# DATASET CONTENT
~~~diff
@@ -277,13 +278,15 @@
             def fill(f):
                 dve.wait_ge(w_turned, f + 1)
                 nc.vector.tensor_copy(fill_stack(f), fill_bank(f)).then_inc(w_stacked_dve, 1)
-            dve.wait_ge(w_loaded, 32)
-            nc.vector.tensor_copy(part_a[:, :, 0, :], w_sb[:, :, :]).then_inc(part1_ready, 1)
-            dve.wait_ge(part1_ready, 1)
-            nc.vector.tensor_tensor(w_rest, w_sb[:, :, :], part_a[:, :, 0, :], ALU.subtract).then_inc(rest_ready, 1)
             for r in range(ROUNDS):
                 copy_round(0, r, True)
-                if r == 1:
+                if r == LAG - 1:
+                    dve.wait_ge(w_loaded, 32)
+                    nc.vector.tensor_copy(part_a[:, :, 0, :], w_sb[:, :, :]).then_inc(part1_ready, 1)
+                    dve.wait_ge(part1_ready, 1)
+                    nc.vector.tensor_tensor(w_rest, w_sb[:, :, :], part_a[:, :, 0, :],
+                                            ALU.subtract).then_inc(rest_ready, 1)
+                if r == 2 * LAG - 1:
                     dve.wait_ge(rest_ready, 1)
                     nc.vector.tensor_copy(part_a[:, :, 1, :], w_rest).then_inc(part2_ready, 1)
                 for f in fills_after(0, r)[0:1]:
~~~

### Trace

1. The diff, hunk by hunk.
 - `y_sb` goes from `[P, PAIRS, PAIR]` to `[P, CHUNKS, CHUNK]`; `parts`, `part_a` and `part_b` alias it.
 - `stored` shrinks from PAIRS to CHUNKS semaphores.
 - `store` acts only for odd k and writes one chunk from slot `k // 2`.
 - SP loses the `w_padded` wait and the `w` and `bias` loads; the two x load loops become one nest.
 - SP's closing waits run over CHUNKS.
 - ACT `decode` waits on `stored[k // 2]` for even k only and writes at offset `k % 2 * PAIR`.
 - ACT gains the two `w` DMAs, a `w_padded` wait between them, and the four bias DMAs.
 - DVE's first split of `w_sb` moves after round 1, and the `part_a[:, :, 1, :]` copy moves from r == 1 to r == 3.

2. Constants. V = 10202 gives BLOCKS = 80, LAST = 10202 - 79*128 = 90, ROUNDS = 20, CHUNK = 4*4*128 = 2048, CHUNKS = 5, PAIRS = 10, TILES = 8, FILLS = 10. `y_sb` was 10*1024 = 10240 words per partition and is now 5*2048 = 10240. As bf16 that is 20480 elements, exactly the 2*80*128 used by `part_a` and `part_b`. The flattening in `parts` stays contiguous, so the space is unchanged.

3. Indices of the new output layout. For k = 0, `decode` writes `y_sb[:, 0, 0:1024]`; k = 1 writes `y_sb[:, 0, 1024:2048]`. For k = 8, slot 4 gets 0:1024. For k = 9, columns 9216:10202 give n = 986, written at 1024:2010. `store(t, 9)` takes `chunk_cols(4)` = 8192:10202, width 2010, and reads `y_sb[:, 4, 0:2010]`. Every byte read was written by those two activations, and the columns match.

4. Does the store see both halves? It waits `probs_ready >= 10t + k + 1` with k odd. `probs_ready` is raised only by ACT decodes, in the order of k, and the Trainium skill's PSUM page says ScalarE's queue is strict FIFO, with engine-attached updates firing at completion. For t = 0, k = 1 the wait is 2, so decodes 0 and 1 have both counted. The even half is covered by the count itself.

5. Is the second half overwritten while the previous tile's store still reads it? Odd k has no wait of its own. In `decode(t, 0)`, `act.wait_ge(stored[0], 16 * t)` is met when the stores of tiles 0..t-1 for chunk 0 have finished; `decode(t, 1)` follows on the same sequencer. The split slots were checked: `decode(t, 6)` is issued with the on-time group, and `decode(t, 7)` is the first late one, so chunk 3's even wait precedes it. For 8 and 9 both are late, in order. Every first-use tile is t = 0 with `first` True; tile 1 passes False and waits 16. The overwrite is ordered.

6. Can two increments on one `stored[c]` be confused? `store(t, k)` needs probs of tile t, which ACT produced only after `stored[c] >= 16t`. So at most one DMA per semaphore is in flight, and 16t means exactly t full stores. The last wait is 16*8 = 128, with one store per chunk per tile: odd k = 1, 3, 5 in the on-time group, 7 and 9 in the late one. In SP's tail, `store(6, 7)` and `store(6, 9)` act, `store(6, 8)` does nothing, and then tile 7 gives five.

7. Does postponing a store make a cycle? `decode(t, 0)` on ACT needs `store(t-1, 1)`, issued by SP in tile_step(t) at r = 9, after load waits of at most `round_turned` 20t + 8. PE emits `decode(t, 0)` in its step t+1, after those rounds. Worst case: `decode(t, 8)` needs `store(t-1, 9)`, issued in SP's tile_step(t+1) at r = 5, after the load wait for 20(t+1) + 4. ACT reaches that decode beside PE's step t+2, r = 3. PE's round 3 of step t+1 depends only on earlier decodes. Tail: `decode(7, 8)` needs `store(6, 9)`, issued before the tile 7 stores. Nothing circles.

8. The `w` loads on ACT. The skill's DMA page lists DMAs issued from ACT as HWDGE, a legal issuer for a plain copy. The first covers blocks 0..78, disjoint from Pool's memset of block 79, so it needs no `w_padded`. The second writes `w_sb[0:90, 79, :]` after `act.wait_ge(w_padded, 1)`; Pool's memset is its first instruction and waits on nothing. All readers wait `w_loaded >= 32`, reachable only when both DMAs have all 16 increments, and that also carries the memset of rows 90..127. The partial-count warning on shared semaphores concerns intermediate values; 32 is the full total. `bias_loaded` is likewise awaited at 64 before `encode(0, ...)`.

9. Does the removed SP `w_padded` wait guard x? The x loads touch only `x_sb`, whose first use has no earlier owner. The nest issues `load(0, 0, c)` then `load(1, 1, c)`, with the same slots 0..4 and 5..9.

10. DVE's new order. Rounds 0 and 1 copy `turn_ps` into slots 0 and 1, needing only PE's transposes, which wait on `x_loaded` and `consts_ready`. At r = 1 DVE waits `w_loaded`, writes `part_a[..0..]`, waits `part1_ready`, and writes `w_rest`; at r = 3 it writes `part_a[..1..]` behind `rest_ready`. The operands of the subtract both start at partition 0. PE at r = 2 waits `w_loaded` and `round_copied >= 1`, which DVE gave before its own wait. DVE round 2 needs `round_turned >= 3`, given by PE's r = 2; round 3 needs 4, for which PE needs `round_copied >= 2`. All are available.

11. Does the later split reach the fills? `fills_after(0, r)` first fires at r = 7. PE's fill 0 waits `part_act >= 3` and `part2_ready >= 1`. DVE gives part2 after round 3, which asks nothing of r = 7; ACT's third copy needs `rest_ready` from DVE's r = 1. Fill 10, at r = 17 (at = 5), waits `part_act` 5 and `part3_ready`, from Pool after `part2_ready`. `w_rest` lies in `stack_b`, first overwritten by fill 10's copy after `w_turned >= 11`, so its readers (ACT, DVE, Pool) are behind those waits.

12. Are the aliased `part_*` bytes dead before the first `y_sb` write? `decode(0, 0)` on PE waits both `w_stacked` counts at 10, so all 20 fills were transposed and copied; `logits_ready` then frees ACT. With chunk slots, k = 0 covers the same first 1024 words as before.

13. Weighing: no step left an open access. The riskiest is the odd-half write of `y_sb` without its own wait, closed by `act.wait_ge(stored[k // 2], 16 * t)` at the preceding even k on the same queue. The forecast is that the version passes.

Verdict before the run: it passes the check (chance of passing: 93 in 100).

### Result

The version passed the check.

# WHAT YOU HAVE TO DO
Output every record in full, exactly as it was given.

# ANSWER AREA
~~~diff
@@ -277,13 +278,15 @@
             def fill(f):
                 dve.wait_ge(w_turned, f + 1)
                 nc.vector.tensor_copy(fill_stack(f), fill_bank(f)).then_inc(w_stacked_dve, 1)
-            dve.wait_ge(w_loaded, 32)
-            nc.vector.tensor_copy(part_a[:, :, 0, :], w_sb[:, :, :]).then_inc(part1_ready, 1)
-            dve.wait_ge(part1_ready, 1)
-            nc.vector.tensor_tensor(w_rest, w_sb[:, :, :], part_a[:, :, 0, :], ALU.subtract).then_inc(rest_ready, 1)
             for r in range(ROUNDS):
                 copy_round(0, r, True)
-                if r == 1:
+                if r == LAG - 1:
+                    dve.wait_ge(w_loaded, 32)
+                    nc.vector.tensor_copy(part_a[:, :, 0, :], w_sb[:, :, :]).then_inc(part1_ready, 1)
+                    dve.wait_ge(part1_ready, 1)
+                    nc.vector.tensor_tensor(w_rest, w_sb[:, :, :], part_a[:, :, 0, :],
+                                            ALU.subtract).then_inc(rest_ready, 1)
+                if r == 2 * LAG - 1:
                     dve.wait_ge(rest_ready, 1)
                     nc.vector.tensor_copy(part_a[:, :, 1, :], w_rest).then_inc(part2_ready, 1)
                 for f in fills_after(0, r)[0:1]:
~~~

### Trace

1. The diff, hunk by hunk.
 - `y_sb` goes from `[P, PAIRS, PAIR]` to `[P, CHUNKS, CHUNK]`; `parts`, `part_a` and `part_b` alias it.
 - `stored` shrinks from PAIRS to CHUNKS semaphores.
 - `store` acts only for odd k and writes one chunk from slot `k // 2`.
 - SP loses the `w_padded` wait and the `w` and `bias` loads; the two x load loops become one nest.
 - SP's closing waits run over CHUNKS.
 - ACT `decode` waits on `stored[k // 2]` for even k only and writes at offset `k % 2 * PAIR`.
 - ACT gains the two `w` DMAs, a `w_padded` wait between them, and the four bias DMAs.
 - DVE's first split of `w_sb` moves after round 1, and the `part_a[:, :, 1, :]` copy moves from r == 1 to r == 3.

2. Constants. V = 10202 gives BLOCKS = 80, LAST = 10202 - 79*128 = 90, ROUNDS = 20, CHUNK = 4*4*128 = 2048, CHUNKS = 5, PAIRS = 10, TILES = 8, FILLS = 10. `y_sb` was 10*1024 = 10240 words per partition and is now 5*2048 = 10240. As bf16 that is 20480 elements, exactly the 2*80*128 used by `part_a` and `part_b`. The flattening in `parts` stays contiguous, so the space is unchanged.

3. Indices of the new output layout. For k = 0, `decode` writes `y_sb[:, 0, 0:1024]`; k = 1 writes `y_sb[:, 0, 1024:2048]`. For k = 8, slot 4 gets 0:1024. For k = 9, columns 9216:10202 give n = 986, written at 1024:2010. `store(t, 9)` takes `chunk_cols(4)` = 8192:10202, width 2010, and reads `y_sb[:, 4, 0:2010]`. Every byte read was written by those two activations, and the columns match.

4. Does the store see both halves? It waits `probs_ready >= 10t + k + 1` with k odd. `probs_ready` is raised only by ACT decodes, in the order of k, and the Trainium skill's PSUM page says ScalarE's queue is strict FIFO, with engine-attached updates firing at completion. For t = 0, k = 1 the wait is 2, so decodes 0 and 1 have both counted. The even half is covered by the count itself.

5. Is the second half overwritten while the previous tile's store still reads it? Odd k has no wait of its own. In `decode(t, 0)`, `act.wait_ge(stored[0], 16 * t)` is met when the stores of tiles 0..t-1 for chunk 0 have finished; `decode(t, 1)` follows on the same sequencer. The split slots were checked: `decode(t, 6)` is issued with the on-time group, and `decode(t, 7)` is the first late one, so chunk 3's even wait precedes it. For 8 and 9 both are late, in order. Every first-use tile is t = 0 with `first` True; tile 1 passes False and waits 16. The overwrite is ordered.

6. Can two increments on one `stored[c]` be confused? `store(t, k)` needs probs of tile t, which ACT produced only after `stored[c] >= 16t`. So at most one DMA per semaphore is in flight, and 16t means exactly t full stores. The last wait is 16*8 = 128, with one store per chunk per tile: odd k = 1, 3, 5 in the on-time group, 7 and 9 in the late one. In SP's tail, `store(6, 7)` and `store(6, 9)` act, `store(6, 8)` does nothing, and then tile 7 gives five.

7. Does postponing a store make a cycle? `decode(t, 0)` on ACT needs `store(t-1, 1)`, issued by SP in tile_step(t) at r = 9, after load waits of at most `round_turned` 20t + 8. PE emits `decode(t, 0)` in its step t+1, after those rounds. Worst case: `decode(t, 8)` needs `store(t-1, 9)`, issued in SP's tile_step(t+1) at r = 5, after the load wait for 20(t+1) + 4. ACT reaches that decode beside PE's step t+2, r = 3. PE's round 3 of step t+1 depends only on earlier decodes. Tail: `decode(7, 8)` needs `store(6, 9)`, issued before the tile 7 stores. Nothing circles.

8. The `w` loads on ACT. The skill's DMA page lists DMAs issued from ACT as HWDGE, a legal issuer for a plain copy. The first covers blocks 0..78, disjoint from Pool's memset of block 79, so it needs no `w_padded`. The second writes `w_sb[0:90, 79, :]` after `act.wait_ge(w_padded, 1)`; Pool's memset is its first instruction and waits on nothing. All readers wait `w_loaded >= 32`, reachable only when both DMAs have all 16 increments, and that also carries the memset of rows 90..127. The partial-count warning on shared semaphores concerns intermediate values; 32 is the full total. `bias_loaded` is likewise awaited at 64 before `encode(0, ...)`.

9. Does the removed SP `w_padded` wait guard x? The x loads touch only `x_sb`, whose first use has no earlier owner. The nest issues `load(0, 0, c)` then `load(1, 1, c)`, with the same slots 0..4 and 5..9.

10. DVE's new order. Rounds 0 and 1 copy `turn_ps` into slots 0 and 1, needing only PE's transposes, which wait on `x_loaded` and `consts_ready`. At r = 1 DVE waits `w_loaded`, writes `part_a[..0..]`, waits `part1_ready`, and writes `w_rest`; at r = 3 it writes `part_a[..1..]` behind `rest_ready`. The operands of the subtract both start at partition 0. PE at r = 2 waits `w_loaded` and `round_copied >= 1`, which DVE gave before its own wait. DVE round 2 needs `round_turned >= 3`, given by PE's r = 2; round 3 needs 4, for which PE needs `round_copied >= 2`. All are available.

11. Does the later split reach the fills? `fills_after(0, r)` first fires at r = 7. PE's fill 0 waits `part_act >= 3` and `part2_ready >= 1`. DVE gives part2 after round 3, which asks nothing of r = 7; ACT's third copy needs `rest_ready` from DVE's r = 1. Fill 10, at r = 17 (at = 5), waits `part_act` 5 and `part3_ready`, from Pool after `part2_ready`. `w_rest` lies in `stack_b`, first overwritten by fill 10's copy after `w_turned >= 11`, so its readers (ACT, DVE, Pool) are behind those waits.

12. Are the aliased `part_*` bytes dead before the first `y_sb` write? `decode(0, 0)` on PE waits both `w_stacked` counts at 10, so all 20 fills were transposed and copied; `logits_ready` then frees ACT. With chunk slots, k = 0 covers the same first 1024 words as before.

13. Weighing: no step left an open access. The riskiest is the odd-half write of `y_sb` without its own wait, closed by `act.wait_ge(stored[k // 2], 16 * t)` at the preceding even k on the same queue. The forecast is that the version passes.

Verdict before the run: it passes the check (chance of passing: 93 in 100).

### Result

The version passed the check.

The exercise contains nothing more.